Мне невольно захотелось ее одернуть. Что ж они все повторяют эту фразу с утра? Вроде бы суеверные, а тут в путь пытаются беду накликать. Однако Злата уже и сама что-то пробормотала себе под нос, и я расслышала слово «боги». «Ну, что с беременной возьмешь?» – махнула я мысленно рукой.
Высунувшись из повозки, я попыталась отыскать среди воинов Альгидраса, но верхом на лошадях, в одинаковых плащах и кожаных шлемах они все были похожи друг на друга. Спрашивать же у Златы постеснялась, до того ли ей сейчас? Радим откинул полог еще раз, и к нам ловко забралась Добронега.
– Ну что? – вздохнула она. – Да будут добры к нам боги.
Злата что-то пробормотала в ответ. Я согласно промычала нечто невнятное, поскольку не знала, как положено отвечать на эту фразу.

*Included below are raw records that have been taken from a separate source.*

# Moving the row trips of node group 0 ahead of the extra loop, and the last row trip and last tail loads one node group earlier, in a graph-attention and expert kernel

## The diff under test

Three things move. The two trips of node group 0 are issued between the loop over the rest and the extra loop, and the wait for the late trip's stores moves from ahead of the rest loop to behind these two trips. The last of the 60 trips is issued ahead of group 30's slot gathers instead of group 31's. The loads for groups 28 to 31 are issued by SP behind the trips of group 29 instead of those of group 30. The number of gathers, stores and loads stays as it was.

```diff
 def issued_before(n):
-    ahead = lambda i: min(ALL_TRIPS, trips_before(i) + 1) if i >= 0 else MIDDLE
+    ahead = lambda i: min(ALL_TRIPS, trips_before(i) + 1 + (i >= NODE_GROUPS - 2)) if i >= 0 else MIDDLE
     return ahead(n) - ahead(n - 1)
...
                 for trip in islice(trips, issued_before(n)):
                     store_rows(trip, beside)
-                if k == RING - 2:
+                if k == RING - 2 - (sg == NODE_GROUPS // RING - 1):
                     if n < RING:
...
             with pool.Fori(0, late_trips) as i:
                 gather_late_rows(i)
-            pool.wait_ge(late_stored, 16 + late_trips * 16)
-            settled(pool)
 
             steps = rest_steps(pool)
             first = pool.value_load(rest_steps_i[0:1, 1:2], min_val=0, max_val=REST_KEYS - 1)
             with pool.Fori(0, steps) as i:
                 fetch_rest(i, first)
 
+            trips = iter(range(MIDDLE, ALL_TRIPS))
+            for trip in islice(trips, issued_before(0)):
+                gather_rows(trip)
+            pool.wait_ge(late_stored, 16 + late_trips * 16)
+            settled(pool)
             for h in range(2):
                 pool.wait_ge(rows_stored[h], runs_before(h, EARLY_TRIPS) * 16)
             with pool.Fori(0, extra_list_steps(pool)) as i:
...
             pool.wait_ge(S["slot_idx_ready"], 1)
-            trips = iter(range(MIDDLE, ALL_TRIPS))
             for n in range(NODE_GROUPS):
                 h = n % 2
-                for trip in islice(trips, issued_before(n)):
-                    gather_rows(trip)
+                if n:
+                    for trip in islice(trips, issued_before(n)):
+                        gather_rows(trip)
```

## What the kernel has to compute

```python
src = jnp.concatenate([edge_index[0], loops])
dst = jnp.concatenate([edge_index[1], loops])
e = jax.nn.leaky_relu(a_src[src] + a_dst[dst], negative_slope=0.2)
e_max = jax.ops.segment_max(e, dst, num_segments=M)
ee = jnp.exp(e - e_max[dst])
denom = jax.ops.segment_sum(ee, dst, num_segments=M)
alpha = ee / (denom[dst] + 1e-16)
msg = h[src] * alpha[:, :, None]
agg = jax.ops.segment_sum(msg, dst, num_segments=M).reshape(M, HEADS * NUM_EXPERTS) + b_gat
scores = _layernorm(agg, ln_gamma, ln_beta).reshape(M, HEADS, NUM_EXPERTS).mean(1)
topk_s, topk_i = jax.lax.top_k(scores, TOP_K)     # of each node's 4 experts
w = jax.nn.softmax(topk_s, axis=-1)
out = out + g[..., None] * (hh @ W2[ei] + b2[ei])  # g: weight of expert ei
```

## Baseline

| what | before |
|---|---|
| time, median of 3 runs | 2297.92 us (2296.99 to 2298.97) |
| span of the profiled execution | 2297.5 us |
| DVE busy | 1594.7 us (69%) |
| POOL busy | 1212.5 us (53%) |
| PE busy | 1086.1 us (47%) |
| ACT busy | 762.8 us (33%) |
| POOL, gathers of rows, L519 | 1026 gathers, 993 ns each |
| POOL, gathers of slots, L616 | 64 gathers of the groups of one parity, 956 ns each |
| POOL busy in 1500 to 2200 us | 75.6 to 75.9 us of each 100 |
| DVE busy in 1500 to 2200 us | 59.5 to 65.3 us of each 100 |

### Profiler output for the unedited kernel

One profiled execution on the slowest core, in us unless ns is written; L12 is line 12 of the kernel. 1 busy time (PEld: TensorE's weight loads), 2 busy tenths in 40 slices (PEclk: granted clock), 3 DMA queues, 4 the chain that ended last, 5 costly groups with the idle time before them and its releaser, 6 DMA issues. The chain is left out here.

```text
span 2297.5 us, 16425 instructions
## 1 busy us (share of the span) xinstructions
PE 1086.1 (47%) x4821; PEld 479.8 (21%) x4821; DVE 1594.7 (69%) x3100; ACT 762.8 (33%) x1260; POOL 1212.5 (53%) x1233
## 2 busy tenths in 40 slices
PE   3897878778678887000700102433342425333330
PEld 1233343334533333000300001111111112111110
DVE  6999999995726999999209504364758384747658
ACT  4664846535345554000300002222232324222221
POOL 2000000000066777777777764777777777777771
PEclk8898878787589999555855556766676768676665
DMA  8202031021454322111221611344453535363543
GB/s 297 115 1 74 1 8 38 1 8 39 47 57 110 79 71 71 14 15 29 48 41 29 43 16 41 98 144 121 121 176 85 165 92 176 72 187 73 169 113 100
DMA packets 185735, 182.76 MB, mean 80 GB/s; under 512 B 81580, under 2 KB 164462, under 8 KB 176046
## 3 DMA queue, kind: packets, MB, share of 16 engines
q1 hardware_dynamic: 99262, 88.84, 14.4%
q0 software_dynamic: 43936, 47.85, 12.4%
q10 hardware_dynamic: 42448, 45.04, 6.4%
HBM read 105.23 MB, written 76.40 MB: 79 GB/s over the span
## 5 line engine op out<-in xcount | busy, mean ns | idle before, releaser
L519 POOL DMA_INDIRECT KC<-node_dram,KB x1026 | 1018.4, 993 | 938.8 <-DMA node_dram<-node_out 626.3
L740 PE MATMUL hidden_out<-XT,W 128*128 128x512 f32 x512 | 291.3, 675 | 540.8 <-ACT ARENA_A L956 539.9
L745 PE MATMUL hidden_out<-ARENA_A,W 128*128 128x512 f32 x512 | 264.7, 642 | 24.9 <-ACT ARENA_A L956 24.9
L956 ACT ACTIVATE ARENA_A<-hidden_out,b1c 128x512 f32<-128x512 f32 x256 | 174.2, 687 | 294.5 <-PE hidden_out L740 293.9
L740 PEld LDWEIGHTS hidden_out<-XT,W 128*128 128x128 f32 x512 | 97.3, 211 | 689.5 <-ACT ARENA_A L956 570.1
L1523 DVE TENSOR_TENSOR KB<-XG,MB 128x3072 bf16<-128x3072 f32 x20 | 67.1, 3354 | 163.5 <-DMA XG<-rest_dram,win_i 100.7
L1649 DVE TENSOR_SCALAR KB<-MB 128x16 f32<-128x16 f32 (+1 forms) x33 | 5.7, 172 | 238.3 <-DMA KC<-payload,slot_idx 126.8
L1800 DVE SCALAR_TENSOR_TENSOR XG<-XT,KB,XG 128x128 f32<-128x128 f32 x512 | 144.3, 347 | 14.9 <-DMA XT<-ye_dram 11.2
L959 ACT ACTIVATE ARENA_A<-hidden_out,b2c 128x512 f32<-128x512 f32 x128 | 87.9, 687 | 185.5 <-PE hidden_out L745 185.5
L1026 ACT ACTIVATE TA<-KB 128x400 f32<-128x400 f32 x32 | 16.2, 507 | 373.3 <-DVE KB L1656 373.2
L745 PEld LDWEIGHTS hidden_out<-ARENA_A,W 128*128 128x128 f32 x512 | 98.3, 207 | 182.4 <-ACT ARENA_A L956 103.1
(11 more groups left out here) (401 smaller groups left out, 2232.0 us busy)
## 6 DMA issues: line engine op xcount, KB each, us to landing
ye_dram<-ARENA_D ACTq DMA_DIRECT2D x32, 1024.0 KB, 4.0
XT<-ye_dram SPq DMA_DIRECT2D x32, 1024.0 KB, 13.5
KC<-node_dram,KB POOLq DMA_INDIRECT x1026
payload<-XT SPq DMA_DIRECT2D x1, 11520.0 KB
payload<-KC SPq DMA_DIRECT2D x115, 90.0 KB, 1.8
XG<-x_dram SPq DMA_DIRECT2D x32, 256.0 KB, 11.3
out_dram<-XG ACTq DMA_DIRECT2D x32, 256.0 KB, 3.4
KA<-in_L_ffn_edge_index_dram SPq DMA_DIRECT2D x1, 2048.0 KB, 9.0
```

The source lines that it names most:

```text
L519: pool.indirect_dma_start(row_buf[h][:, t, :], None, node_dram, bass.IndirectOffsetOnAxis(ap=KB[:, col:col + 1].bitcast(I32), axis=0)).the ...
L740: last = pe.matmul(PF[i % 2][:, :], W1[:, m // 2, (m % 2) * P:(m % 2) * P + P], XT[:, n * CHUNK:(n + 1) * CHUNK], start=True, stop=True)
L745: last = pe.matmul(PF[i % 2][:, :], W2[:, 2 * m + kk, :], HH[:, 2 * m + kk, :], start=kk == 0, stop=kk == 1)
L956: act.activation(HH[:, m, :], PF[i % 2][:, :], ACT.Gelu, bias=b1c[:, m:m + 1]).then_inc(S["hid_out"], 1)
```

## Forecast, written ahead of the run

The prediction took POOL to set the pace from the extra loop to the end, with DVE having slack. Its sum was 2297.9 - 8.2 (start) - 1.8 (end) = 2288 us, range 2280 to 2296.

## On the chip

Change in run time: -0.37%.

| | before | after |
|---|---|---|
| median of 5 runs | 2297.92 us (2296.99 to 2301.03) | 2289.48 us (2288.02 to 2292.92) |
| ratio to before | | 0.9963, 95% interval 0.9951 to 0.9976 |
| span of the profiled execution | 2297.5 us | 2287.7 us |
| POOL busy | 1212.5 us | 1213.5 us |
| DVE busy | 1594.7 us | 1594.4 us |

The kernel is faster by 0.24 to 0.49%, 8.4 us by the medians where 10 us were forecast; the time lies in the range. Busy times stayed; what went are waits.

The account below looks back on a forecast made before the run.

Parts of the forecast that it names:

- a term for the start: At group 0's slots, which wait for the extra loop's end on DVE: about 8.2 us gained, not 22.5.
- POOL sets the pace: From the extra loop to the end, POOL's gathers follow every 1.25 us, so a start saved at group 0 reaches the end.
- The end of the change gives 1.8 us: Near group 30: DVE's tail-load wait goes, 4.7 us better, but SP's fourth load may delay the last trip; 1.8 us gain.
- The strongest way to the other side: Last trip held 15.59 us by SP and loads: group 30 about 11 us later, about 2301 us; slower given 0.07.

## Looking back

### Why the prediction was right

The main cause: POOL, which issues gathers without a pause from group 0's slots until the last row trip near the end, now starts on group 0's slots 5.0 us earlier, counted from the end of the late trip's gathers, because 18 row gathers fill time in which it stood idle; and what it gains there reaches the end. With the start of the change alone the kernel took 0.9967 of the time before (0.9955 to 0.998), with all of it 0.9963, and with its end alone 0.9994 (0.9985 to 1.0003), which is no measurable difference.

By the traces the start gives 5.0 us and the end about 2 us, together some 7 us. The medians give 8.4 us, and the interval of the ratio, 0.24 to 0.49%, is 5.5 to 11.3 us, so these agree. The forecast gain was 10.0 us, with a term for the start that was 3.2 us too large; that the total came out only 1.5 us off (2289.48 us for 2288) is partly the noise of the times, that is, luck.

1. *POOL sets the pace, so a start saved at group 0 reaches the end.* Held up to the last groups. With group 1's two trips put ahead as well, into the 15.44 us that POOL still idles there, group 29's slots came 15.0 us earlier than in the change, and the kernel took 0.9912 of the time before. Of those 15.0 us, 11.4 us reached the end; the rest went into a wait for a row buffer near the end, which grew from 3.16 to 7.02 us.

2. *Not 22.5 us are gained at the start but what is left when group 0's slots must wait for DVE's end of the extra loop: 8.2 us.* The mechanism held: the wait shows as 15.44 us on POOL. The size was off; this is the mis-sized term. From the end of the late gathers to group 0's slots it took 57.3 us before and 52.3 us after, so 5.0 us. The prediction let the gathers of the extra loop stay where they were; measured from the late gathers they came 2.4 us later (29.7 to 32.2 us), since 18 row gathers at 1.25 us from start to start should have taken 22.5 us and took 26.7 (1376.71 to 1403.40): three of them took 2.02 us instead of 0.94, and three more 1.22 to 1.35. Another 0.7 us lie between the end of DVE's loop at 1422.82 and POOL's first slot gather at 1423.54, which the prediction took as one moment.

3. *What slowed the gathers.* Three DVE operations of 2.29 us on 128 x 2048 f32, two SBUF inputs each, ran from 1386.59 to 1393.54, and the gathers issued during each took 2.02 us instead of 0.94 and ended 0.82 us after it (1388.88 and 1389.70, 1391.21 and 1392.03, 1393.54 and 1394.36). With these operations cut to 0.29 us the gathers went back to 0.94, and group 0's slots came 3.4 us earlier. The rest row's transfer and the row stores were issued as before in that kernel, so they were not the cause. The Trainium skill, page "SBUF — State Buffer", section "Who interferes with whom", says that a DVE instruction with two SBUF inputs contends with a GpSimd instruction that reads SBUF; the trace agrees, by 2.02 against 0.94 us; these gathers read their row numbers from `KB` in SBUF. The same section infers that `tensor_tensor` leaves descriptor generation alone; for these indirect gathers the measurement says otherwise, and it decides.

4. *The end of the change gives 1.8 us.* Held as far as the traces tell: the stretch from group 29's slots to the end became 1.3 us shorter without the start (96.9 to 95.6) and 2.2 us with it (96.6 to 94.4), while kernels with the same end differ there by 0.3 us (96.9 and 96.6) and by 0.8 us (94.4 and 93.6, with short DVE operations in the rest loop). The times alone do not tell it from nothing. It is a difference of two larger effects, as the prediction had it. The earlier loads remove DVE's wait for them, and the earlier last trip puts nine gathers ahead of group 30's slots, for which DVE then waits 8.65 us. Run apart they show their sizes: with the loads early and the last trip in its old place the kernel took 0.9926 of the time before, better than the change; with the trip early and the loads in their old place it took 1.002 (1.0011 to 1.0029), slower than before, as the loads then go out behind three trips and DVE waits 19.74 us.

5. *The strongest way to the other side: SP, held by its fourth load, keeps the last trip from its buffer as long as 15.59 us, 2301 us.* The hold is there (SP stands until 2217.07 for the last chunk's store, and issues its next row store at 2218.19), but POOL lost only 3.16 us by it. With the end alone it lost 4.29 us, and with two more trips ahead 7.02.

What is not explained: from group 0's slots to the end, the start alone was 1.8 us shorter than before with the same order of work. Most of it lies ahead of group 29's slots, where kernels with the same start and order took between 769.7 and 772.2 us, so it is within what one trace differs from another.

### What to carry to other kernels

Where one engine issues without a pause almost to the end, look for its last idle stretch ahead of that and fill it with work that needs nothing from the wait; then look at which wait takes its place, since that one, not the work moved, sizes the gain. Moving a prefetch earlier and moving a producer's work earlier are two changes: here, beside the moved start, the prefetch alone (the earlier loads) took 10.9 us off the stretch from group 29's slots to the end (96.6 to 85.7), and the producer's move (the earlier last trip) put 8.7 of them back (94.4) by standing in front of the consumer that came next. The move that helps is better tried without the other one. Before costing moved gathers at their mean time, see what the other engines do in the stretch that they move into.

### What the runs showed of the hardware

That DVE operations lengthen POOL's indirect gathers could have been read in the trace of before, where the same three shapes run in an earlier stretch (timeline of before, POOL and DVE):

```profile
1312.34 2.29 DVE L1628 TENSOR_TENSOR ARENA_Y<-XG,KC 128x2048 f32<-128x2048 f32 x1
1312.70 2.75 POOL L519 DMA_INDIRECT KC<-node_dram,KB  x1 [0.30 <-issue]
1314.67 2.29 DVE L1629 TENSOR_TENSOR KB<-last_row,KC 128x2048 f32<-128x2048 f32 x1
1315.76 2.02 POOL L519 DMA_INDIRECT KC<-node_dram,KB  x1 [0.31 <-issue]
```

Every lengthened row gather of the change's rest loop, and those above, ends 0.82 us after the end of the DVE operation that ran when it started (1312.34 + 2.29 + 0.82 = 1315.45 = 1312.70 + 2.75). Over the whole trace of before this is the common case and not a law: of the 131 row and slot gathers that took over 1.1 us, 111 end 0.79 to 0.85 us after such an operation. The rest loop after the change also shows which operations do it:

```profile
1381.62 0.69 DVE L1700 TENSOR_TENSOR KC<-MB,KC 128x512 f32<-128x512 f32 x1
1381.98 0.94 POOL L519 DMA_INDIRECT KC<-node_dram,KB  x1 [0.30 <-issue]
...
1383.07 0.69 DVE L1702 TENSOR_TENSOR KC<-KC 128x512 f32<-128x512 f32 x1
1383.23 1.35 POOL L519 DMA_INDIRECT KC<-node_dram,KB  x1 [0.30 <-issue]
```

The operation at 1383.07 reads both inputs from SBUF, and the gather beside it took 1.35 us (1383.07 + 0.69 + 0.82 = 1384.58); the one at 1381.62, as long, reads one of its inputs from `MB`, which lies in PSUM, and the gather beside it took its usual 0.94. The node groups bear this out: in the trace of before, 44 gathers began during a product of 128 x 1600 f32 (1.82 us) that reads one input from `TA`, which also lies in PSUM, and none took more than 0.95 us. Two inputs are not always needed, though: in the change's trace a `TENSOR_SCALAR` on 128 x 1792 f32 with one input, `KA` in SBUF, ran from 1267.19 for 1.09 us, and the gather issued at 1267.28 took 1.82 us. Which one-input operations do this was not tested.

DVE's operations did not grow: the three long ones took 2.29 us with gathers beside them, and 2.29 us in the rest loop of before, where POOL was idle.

Через незадернутый проем в передней части повозки я видела, как на скамью, приколоченную к телеге, – у кареты бы это называлось козлы, но здесь я не была уверена – запрыгнул один из воинов и взял в руки вожжи, а потом Радим хлопнул ближайшую к нему лошадь по крупу и сказал:
– Ну, пошла.
Телега задрожала, скрипнула, и мы отправились в путь.
Уже когда мы тронулись, я сообразила, что нас почему-то никто не провожает. Тут же вспомнился отъезд дружины Миролюба, когда улица была полна не только воинами в синих плащах, но и понабежавшими туда же свирскими девушками. Сейчас, когда повозка медленно покатила в сторону Западных Ворот и Злата, вдруг всхлипнув, отдернула полог, я увидела на опустевшей дороге только одинокую фигуру Радима. Заметив, что Злата выглядывает, он поднял руку в том же жесте, каким несколько недель назад на берегу приветствовал прибытие «князя». Я отогнула полог со своей стороны, решив, что я сестра и мне тоже можно, и помахала ему в ответ. Радим неловко опустил руку и остался стоять. Наверное, если бы у него были карманы, в этот момент он бы засунул туда руки, потому что явно не знал, куда их деть. Он повел плечами, спрятал руки за спину, и меня вдруг пронзило каким-то щемящим чувством опустошения. Отчего-то вид одиноко стоявшего Радима на пустынной улице, едва освещенной утренним светом, навевал ощущение безысходности. Снова некстати в голову пришла мысль, что Радим может погибнуть, – ненужная, нелепая. А еще я подумала о том, что все, кто ему по-настоящему дорог, сейчас отправляются в Каменицу: жена, мать, сестра, побратим… пусть и бывший. А что, если Радим специально убирает нас из города, потому что здесь становится опасно? Вдруг квары снова нападут?